Here is a concrete example: Suppose both $a,b$ are i.i.d. uniform random variables on $[0,1]$. Suppose $A = [1/4, 3/4]$ and $B = \{1/3\}$. Then $P(a \in A | b \in B) = 1/2$. To see this, notice that the event $b \in B$ means that $a$ is allowed to take any values on $[0,1]$. Therefore the event $\{a \in A \cap b \in B\}$ means $a$ is allowed to take only values on $[1/4, 3/4]$, which is half the length of the full interval, so the conditional probability is $1/2$. Essentially, this example relies on the fact that sections of a larger sample space can "inherit" a measure in a well-defined way under certain nice conditions.

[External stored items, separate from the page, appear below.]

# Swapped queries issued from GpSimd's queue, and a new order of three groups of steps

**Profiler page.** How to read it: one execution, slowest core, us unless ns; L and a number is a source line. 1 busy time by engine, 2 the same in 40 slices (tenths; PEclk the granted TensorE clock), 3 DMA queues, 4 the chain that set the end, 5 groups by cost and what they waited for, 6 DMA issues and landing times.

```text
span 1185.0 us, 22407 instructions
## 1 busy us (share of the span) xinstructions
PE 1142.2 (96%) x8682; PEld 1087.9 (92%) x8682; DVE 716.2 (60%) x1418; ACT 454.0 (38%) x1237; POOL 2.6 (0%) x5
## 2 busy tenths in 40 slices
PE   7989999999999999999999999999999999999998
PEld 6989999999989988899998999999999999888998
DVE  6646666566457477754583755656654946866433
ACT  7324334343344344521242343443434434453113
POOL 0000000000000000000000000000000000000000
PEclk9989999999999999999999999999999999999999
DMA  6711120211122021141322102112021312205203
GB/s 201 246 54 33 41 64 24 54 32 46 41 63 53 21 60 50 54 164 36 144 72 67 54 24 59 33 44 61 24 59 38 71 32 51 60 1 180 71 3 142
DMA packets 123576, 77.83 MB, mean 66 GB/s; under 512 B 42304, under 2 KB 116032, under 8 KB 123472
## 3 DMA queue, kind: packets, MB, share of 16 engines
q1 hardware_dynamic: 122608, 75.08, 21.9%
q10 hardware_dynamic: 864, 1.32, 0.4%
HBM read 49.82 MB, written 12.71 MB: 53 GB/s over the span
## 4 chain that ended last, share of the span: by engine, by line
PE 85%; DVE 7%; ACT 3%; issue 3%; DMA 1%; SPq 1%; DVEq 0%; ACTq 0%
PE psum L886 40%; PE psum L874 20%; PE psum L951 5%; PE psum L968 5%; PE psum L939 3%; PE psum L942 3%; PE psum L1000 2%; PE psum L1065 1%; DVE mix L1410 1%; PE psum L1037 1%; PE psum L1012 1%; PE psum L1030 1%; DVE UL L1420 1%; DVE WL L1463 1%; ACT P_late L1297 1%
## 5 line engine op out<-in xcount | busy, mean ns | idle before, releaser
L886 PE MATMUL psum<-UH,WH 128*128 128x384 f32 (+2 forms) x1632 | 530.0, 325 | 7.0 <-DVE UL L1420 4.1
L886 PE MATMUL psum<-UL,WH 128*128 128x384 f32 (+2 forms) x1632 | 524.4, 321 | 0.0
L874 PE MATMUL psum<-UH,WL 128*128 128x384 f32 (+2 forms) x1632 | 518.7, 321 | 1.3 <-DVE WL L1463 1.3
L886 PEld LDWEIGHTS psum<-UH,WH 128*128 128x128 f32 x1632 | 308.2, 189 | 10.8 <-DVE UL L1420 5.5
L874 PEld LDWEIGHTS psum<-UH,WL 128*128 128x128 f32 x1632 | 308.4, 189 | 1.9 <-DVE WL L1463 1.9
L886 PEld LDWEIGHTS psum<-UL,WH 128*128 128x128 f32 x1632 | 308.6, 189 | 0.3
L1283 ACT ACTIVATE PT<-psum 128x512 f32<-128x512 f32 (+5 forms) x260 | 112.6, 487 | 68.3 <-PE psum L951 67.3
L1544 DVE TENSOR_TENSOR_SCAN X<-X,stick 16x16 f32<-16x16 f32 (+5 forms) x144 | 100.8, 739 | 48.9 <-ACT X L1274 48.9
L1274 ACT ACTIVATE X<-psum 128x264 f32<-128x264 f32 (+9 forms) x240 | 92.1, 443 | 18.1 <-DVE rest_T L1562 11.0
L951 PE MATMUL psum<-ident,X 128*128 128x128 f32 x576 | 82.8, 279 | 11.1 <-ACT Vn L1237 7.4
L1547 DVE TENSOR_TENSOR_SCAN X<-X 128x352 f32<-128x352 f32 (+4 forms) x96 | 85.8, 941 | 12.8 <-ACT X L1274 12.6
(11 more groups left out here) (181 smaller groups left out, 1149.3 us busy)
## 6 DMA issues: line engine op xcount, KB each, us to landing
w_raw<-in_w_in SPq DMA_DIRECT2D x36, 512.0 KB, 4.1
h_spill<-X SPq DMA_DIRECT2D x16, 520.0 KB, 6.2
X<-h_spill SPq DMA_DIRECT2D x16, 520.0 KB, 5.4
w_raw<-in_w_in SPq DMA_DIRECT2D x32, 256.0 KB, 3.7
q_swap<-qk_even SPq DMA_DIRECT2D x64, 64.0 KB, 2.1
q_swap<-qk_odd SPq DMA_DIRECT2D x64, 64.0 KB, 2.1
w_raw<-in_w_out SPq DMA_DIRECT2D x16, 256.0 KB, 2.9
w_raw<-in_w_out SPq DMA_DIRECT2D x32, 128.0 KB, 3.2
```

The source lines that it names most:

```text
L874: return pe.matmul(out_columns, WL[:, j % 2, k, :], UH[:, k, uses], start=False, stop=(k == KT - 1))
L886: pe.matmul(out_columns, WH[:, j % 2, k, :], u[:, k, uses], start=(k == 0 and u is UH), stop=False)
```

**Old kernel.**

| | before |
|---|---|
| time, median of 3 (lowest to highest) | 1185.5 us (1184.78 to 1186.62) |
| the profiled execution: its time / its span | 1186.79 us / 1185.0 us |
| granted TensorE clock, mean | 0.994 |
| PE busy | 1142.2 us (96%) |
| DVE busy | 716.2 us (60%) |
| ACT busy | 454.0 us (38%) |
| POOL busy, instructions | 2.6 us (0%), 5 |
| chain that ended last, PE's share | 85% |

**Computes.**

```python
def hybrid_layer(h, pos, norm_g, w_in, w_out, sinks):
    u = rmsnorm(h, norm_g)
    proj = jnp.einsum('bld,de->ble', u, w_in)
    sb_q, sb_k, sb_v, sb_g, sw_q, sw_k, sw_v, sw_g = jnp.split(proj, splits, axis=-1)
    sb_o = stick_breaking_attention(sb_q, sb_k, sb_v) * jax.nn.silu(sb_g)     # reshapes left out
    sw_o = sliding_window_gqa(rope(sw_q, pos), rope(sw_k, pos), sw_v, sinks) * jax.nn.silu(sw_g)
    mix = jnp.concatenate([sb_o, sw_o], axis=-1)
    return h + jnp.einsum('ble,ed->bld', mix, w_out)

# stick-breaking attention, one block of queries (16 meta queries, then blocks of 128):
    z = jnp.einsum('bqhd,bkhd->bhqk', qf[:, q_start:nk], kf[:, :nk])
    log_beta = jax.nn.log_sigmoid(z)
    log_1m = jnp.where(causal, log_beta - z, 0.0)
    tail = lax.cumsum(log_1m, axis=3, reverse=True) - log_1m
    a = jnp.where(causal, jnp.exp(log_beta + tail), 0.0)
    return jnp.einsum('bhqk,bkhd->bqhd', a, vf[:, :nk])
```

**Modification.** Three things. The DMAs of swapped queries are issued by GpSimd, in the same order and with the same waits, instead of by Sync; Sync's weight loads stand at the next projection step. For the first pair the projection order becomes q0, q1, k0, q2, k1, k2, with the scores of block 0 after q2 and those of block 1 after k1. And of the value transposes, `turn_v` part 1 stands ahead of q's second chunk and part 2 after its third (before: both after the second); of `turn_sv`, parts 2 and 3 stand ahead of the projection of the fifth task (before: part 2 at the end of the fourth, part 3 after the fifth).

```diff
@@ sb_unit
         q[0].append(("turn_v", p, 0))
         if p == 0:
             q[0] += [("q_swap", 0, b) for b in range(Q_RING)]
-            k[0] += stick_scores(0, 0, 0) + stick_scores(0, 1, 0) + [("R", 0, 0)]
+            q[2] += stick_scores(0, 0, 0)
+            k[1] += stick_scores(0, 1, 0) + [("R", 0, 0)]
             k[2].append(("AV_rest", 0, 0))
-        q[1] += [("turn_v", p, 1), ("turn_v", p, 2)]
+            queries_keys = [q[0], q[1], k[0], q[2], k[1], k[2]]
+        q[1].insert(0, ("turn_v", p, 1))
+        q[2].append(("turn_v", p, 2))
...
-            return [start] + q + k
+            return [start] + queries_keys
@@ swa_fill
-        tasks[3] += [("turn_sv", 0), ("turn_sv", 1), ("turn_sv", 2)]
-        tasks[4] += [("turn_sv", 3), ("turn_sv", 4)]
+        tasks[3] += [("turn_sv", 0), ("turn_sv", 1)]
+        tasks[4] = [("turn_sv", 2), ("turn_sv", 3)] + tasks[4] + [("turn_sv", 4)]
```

Henry's excellent example also falls under this same framework.

Answer 4

As an example of where this is meaningful, consider two independent standard normal random variables $X$ and $Y$ so each with mean $0$ and variance $1$.

Suppose $A$ is the event $X\le 1$ and $B$ is the event $X+Y=2$.

Then $P(A)=\Phi(1) \approx 0.8413$, $P(B)=0$ since this is a point in a continuous distribution, and $P(A|B)=0.5$ by symmetry.

Answer 5

Conditional probability could be seen as a useful tool to create new probabilistic spaces from a given one. It is a process equivalent to create new algebraic structure from others well know. For example, think of the euclidean vector space $(\mathbb{R}^3,+,\cdot,\mathbb{R})$, it represents the physical space, a new space can be constructed from it by considering only the first coordenates, obtaining $(\mathbb{R},+,\cdot, \mathbb{R})$ which represents an endless straight-line. In the case of the probabilistic "structure", given a probabilistic space, $(P,\Omega,\mathcal{A})$, the conditional operator $\lvert$ gives place to a new probabilistic space, whose probability function is defined by $P(A \lvert B) = \frac{P(A \cap B)}{P(B)}$ which means the probability the event A occurs once the event B has happened. That is the reason by which the conditional operator is also called the dynamical operator... What happens if P(B)=0? In such a case, you would obtain a trivial probabilistic space, since each even would be impossible, like the nil vectorial subspace $({0},+,\cdot,\mathbb{K})$ in Linear Algebra, but the Kolmogorov axiomatic definition of probability function imposes the condition of that the probability of the space is 1, that is the reason by which it is not studied the case $P(B) = 0$, because the natural definition doesn't give rise to a new probabilistic space.